(Collection entries)

★ ★ ★ ★

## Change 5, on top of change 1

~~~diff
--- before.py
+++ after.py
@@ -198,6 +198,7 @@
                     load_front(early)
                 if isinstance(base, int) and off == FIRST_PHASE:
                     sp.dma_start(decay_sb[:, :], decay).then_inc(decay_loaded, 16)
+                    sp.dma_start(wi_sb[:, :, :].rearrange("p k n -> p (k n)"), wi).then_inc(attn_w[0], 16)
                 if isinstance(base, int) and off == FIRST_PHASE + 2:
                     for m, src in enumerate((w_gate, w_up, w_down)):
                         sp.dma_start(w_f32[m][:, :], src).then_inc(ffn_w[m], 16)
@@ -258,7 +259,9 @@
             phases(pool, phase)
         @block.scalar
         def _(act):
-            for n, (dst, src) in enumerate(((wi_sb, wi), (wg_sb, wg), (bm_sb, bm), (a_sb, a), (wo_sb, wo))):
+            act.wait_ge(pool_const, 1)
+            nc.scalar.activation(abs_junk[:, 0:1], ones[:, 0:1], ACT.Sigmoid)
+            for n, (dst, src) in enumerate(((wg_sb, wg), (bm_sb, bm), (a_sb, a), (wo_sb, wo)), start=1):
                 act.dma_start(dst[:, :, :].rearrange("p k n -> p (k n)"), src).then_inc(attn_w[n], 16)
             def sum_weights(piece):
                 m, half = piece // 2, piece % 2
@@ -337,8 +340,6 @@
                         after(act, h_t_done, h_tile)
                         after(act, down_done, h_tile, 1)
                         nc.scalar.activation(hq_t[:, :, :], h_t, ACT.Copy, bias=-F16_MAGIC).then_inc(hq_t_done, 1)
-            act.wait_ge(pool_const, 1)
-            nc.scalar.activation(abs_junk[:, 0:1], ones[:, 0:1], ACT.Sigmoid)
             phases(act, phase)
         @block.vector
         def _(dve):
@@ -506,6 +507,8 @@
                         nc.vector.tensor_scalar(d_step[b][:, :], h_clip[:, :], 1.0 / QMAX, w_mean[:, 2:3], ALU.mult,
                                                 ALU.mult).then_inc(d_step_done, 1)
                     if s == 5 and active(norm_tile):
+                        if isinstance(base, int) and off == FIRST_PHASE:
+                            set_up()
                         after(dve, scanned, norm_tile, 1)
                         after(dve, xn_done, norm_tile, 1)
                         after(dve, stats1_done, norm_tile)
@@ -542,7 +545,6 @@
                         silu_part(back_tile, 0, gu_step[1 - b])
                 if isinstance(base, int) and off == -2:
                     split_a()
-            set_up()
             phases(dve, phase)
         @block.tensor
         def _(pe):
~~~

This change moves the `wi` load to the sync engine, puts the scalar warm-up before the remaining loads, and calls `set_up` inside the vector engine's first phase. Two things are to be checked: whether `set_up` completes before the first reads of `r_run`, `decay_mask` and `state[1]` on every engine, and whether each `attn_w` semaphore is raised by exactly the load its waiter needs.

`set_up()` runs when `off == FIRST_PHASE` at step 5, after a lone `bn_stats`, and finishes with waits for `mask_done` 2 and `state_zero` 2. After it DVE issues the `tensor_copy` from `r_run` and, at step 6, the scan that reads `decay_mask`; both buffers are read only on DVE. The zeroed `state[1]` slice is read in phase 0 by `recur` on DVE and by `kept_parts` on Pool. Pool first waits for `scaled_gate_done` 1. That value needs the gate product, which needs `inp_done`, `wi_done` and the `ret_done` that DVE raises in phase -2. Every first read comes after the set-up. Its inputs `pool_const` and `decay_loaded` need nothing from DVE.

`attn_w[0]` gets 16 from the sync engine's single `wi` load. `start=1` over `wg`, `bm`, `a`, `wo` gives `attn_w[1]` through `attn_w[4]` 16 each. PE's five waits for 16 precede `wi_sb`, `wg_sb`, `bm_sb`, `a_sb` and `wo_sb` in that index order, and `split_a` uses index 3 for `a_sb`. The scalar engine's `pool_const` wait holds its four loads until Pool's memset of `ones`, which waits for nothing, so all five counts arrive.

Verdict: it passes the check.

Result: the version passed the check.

★ ★ ★ ★

* **Work task**
A single number is the whole answer: the number of lines in the entries that include "piece".

* **Output for this task**
2